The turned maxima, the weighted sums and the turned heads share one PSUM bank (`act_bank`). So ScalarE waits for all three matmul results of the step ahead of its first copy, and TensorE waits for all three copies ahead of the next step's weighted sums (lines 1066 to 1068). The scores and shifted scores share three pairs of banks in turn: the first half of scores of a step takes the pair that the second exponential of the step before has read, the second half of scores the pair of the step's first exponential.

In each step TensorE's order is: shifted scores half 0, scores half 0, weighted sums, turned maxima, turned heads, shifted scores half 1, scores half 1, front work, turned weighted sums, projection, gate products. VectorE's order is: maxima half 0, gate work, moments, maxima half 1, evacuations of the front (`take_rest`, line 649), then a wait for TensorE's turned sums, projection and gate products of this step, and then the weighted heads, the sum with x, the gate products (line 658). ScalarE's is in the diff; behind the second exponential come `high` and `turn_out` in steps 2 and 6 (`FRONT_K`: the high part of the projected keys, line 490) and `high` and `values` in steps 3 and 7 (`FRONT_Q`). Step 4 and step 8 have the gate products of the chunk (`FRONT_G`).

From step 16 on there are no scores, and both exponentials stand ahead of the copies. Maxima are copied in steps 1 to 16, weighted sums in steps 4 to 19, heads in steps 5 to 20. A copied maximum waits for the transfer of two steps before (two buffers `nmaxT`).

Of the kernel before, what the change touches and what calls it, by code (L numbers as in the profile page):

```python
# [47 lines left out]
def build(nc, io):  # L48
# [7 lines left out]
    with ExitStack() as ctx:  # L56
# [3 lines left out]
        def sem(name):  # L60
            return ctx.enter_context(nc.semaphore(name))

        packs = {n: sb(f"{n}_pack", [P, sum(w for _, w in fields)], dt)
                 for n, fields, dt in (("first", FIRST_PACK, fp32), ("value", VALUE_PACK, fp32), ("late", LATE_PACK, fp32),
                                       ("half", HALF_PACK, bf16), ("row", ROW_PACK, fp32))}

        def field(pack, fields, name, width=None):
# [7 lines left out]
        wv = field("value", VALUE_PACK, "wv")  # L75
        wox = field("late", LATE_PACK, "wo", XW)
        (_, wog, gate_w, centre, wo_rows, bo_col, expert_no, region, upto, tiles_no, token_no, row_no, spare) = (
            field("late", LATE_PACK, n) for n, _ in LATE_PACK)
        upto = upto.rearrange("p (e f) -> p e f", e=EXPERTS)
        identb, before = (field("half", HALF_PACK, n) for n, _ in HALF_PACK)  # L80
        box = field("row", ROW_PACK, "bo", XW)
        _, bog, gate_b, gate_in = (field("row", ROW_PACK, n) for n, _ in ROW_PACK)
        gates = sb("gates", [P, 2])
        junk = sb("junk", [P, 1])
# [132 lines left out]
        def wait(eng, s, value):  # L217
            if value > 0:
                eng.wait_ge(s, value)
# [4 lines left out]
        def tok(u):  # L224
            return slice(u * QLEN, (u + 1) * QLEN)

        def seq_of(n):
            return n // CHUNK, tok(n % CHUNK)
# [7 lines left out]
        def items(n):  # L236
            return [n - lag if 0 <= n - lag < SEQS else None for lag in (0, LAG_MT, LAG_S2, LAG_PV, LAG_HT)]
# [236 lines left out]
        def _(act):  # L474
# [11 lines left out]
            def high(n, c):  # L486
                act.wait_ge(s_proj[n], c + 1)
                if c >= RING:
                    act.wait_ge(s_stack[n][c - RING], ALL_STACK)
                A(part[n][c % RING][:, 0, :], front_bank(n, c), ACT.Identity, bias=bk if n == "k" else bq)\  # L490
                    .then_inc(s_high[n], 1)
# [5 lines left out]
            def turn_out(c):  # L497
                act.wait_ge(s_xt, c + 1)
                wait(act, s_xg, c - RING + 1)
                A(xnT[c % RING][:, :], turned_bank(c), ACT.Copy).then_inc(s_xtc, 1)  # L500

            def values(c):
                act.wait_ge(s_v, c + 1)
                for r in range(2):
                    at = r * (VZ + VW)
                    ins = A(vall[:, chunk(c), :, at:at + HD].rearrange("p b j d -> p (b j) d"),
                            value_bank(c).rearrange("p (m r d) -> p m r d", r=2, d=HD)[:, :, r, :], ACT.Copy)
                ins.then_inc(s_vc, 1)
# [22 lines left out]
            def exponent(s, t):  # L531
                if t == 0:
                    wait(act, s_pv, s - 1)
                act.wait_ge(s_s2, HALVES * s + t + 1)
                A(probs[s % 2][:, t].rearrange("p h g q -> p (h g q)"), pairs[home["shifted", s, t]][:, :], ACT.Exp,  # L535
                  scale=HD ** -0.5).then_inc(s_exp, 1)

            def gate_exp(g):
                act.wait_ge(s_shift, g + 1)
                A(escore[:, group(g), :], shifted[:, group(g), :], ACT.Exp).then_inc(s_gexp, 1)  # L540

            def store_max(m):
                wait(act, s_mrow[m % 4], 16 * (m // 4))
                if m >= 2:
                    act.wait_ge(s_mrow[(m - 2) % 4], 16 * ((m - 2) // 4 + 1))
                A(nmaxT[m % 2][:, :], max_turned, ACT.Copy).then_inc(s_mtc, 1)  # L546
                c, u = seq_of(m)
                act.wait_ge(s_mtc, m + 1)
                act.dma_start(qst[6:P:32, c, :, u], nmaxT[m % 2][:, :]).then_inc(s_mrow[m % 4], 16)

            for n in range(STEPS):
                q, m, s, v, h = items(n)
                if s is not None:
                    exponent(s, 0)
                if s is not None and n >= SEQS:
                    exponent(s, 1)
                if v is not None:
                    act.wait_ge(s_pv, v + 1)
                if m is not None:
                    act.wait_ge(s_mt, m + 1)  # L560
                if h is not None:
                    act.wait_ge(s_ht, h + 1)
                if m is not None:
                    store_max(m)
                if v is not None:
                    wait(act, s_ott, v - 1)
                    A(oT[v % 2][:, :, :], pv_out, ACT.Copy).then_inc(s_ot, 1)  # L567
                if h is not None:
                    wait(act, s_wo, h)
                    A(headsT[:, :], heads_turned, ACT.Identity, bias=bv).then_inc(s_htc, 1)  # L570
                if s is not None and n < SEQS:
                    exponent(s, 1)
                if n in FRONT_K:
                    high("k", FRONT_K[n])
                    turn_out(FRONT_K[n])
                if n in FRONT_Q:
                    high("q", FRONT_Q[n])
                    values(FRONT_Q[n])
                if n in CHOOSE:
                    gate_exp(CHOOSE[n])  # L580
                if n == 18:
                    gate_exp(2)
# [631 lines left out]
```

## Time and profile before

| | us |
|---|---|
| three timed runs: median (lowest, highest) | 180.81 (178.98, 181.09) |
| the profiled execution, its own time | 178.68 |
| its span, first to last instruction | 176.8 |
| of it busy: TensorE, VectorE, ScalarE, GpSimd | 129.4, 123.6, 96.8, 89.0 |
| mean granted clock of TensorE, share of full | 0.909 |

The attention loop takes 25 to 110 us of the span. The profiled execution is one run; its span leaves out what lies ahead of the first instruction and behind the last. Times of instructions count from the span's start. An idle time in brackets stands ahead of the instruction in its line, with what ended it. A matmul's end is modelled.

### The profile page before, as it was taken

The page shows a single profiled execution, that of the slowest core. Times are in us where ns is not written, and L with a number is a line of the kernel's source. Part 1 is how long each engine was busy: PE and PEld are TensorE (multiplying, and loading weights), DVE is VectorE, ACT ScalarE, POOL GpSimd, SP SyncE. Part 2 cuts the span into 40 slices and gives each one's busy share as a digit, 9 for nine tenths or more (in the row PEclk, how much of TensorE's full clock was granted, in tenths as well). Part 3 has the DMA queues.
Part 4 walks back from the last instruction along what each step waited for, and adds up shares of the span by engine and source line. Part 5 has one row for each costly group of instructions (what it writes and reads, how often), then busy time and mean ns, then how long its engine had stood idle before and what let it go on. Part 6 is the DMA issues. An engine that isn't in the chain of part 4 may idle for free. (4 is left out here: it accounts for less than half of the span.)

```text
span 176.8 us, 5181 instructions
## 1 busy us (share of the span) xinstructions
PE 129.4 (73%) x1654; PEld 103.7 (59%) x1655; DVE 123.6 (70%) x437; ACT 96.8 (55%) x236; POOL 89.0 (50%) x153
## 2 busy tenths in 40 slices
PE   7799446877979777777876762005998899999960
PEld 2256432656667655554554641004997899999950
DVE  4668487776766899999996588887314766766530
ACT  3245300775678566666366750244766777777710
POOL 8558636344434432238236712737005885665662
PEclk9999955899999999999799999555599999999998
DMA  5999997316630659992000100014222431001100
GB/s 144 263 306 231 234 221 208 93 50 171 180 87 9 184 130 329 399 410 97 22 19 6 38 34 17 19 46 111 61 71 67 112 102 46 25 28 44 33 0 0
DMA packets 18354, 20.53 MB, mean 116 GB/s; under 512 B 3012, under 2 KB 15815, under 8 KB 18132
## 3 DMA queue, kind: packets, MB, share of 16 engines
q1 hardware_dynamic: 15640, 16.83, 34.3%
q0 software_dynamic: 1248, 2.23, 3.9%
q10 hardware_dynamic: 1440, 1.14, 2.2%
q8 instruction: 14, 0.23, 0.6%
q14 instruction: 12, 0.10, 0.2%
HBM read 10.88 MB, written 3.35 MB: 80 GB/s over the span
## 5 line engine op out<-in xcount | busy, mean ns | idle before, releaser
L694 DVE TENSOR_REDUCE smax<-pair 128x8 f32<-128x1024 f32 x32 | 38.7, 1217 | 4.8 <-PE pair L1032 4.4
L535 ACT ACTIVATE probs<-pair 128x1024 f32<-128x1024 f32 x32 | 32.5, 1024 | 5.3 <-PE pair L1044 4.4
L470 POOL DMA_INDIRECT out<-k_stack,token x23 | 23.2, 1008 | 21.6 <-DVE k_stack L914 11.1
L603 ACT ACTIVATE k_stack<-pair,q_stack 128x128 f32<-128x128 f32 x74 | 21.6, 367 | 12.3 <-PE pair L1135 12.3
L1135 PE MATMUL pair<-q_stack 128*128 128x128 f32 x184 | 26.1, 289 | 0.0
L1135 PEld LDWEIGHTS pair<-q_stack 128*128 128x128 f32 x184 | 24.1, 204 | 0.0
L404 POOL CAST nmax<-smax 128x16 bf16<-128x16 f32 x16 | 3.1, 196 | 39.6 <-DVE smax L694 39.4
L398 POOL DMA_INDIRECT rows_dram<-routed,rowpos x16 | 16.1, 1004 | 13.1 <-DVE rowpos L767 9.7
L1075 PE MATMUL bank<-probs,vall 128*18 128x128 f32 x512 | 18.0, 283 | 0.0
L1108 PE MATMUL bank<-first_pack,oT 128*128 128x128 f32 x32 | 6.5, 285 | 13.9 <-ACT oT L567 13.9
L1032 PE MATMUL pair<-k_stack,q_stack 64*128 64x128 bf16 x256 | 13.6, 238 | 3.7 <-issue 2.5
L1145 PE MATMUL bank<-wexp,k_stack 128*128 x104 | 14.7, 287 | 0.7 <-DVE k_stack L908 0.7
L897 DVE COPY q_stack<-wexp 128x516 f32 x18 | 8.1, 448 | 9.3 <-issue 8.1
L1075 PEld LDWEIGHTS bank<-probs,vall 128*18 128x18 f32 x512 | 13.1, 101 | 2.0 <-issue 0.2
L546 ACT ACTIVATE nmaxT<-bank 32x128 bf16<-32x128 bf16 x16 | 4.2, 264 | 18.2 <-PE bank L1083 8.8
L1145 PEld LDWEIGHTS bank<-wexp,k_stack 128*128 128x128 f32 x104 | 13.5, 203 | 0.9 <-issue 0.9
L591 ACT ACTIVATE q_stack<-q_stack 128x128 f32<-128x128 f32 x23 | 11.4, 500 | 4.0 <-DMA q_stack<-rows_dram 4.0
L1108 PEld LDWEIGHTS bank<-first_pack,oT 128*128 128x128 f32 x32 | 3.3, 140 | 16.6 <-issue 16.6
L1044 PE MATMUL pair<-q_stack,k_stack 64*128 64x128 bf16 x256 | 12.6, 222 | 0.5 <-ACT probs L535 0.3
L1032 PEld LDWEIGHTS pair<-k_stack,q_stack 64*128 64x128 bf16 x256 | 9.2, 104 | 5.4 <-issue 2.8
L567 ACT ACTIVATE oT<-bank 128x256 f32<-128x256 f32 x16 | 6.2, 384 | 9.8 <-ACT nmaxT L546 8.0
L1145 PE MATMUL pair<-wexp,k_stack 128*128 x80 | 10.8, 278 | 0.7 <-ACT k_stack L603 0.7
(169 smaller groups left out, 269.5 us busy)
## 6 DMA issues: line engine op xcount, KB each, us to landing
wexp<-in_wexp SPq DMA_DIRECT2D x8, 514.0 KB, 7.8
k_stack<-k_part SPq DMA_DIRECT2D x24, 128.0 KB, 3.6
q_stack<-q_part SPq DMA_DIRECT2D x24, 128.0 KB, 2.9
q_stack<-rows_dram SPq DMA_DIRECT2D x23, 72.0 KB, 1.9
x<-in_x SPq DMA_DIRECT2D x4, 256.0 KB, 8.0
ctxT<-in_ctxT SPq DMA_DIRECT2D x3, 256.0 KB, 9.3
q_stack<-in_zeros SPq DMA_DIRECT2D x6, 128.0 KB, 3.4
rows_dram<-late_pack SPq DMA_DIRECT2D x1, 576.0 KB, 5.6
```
---
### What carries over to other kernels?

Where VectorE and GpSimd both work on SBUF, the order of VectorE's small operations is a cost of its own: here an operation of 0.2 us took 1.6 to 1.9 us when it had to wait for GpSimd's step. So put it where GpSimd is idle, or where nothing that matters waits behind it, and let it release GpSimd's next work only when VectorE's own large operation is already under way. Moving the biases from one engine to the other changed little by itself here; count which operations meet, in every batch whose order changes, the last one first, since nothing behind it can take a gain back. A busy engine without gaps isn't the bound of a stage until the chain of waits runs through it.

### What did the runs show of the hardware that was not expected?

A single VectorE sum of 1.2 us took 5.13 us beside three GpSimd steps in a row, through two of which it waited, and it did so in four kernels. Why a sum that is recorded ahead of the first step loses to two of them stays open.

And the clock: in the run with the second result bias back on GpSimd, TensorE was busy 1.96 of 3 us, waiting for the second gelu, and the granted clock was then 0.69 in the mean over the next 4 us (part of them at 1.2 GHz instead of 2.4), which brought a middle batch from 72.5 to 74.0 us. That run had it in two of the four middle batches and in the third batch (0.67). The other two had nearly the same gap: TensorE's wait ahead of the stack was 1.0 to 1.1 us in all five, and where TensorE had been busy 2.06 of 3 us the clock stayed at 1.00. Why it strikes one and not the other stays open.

**What needs to be done**
Send back exactly the lines of the listing above starting at the one with "instruction | 176.8 |" and ending at the one with "### The profile page before, as it was taken", inclusive, and no others.

**Solved exercise**
| its span, first to last instruction | 176.8 |
| of it busy: TensorE, VectorE, ScalarE, GpSimd | 129.4, 123.6, 96.8, 89.0 |
| mean granted clock of TensorE, share of full | 0.909 |

The attention loop takes 25 to 110 us of the span. The profiled execution is one run; its span leaves out what lies ahead of the first instruction and behind the last. Times of instructions count from the span's start. An idle time in brackets stands ahead of the instruction in its line, with what ended it. A matmul's end is modelled.

### The profile page before, as it was taken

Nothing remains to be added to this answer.